Üç gün sonra Marshall'ın midesi bulanmaya başladı. 5. günde kusmaya başladı ve üç gün boyunca kusmaya devam etti. Bu sırada meslektaşı, Marshall'ın mide zarındaki bakteri örneklerini aldı ve Marshall'ın midesinde şiddetli bir gastrit nöbeti geçirmeye başlamasıyla fizyolojik değişiklikleri kaydetti. İki haftalık kendi kendine cehennemden sonra, Marshall ihtiyaç duyduğu kanıtı buldu ve antibiyotik almaya başladı.
Neyse ki, tamamen iyileşti. Bir ay içinde, Marshall ve meslektaşları deneyini ve sonuçlarını yayınlanmak üzere Medical Journal of Australia'ya sundular. Helicobacter pylori'nin mide ülserlerinin nedeni olduğunu kanıtlamakla kalmamış, aynı zamanda mide kanserinin önemli bir öncüsünü de ortaya çıkarmışlardı. Marshall ve laboratuvar ortağı Robin Warren, çabalarından dolayı 2005 Nobel Fizyoloji veya Tıp Ödülü'nü aldı.
Barry Marshall gerçek hayatta çılgın bir bilim insanıdır. Bilimsel bir gerçeği keşfetme umuduyla kanserli bir kokteyl içti. Marshall, arkadaşım Josh Kaufman'ın "kişisel bilim" dediği şeyin örneğidir.
Kişisel bilim, sorunları çözmenin ve hayatınızda sonuç almanın yeni yollarını keşfetme niyetiyle kendi başınıza küçük deneyler yapma fikrini ifade eder.
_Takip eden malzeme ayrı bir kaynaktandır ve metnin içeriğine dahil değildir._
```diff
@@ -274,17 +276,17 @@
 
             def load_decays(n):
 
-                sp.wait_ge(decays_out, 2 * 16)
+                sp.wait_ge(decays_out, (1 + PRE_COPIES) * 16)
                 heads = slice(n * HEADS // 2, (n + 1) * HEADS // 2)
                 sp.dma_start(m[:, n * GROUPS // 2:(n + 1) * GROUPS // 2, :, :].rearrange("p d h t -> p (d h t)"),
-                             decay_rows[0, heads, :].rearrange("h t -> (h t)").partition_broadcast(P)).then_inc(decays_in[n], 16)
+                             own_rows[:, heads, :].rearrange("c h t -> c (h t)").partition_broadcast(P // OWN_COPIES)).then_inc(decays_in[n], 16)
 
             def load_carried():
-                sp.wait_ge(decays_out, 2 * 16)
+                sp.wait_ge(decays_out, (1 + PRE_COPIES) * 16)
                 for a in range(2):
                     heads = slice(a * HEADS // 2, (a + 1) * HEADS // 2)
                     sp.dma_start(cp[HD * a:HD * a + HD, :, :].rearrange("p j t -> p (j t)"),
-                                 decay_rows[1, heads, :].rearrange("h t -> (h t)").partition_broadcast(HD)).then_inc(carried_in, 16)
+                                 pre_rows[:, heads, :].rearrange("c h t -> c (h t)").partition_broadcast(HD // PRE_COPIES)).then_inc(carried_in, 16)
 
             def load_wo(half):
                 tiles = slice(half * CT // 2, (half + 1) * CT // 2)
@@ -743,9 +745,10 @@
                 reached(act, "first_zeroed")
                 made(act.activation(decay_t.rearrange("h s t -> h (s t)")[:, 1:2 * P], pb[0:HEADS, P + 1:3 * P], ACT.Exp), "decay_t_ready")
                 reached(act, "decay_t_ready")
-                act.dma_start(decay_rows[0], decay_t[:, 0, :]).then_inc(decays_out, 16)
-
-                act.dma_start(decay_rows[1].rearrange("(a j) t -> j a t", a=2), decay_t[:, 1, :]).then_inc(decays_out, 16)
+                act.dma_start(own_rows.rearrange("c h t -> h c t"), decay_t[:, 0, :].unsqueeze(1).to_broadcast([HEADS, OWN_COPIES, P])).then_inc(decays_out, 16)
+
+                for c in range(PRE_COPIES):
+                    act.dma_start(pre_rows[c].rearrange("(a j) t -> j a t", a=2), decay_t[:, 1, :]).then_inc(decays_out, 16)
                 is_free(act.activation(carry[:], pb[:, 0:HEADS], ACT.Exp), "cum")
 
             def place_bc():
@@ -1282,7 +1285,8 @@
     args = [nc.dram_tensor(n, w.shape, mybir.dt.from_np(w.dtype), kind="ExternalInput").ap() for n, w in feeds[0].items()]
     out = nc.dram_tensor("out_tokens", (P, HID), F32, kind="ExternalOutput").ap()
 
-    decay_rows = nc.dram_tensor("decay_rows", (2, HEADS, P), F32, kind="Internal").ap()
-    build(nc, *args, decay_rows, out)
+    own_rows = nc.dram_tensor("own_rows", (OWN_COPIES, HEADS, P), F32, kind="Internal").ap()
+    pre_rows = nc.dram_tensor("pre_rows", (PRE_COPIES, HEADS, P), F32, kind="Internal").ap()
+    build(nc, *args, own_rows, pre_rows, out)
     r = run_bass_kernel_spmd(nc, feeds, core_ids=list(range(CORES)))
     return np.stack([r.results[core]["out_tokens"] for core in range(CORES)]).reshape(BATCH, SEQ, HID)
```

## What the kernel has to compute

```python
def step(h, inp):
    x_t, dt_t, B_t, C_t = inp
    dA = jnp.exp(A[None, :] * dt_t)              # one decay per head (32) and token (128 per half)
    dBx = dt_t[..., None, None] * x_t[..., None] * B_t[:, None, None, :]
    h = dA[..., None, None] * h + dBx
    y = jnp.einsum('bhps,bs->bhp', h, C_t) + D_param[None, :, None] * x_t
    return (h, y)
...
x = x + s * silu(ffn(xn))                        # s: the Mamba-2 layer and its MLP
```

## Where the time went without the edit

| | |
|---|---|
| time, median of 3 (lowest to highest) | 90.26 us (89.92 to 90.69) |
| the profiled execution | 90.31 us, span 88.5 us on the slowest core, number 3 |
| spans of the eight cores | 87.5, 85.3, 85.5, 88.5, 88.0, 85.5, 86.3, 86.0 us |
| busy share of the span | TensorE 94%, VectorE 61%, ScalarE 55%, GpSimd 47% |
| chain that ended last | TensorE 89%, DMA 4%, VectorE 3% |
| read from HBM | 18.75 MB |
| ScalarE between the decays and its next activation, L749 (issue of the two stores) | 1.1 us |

Tipik çalışmalar büyük ölçekte yürütülür ve akademik dergilerde yayınlanırken, kişisel bilim deneyleri tek bir hastayı (siz) içerir ve son derece pratik ve faydalı bilgiler sunmaya odaklanır.
Marshall kişisel bilimi kariyer hedeflerini ilerletmek için kullandı, oysa sen ve ben kişisel bilimi yeni bir sağlık alışkanlığı oluşturmak veya işteki performansımızı iyileştirmek için kullanabiliriz. Bu mini deneylerin amacı, size gerçek hayatta neyin sonuç verdiğini keşfetmektir. Bilime dayalı fikirleri pratik içgörülerle harmanlamaya çalışan bir yazar ve araştırmacı olarak, bu kendi kendine deney yapma felsefesinin inanılmaz derecede önemli olduğuna inanıyorum.
Neden? Çünkü ne kadar bilim ve teoriden anlarsanız anlayın, harekete geçecek cesaretiniz olmadıkça kendi hayatınızda asla bir sonuç alamazsınız.
Hepimiz hayatımızı farklı laboratuvarlarda yaşıyoruz. Deneyimleriniz, biyolojiniz, çevreniz, arkadaşlarınız ve inançlarınızla dolu dünyanın bir köşesi benimkinden farklı bir petri kabı. Tüm petri kapları için geçerli olan pek çok temel ilke vardır, ancak kendinizi nerede bulursanız bulunun, bir sonuç almak istiyorsanız denemeye istekli olmalısınız.
Çılgın bilim adamınızı ara sıra dışarı çıkarın. Arenaya adım atın ve kendinizi ateşin içinden geçirin. Tek gerçek, sizin için neyin işe yaradığıdır.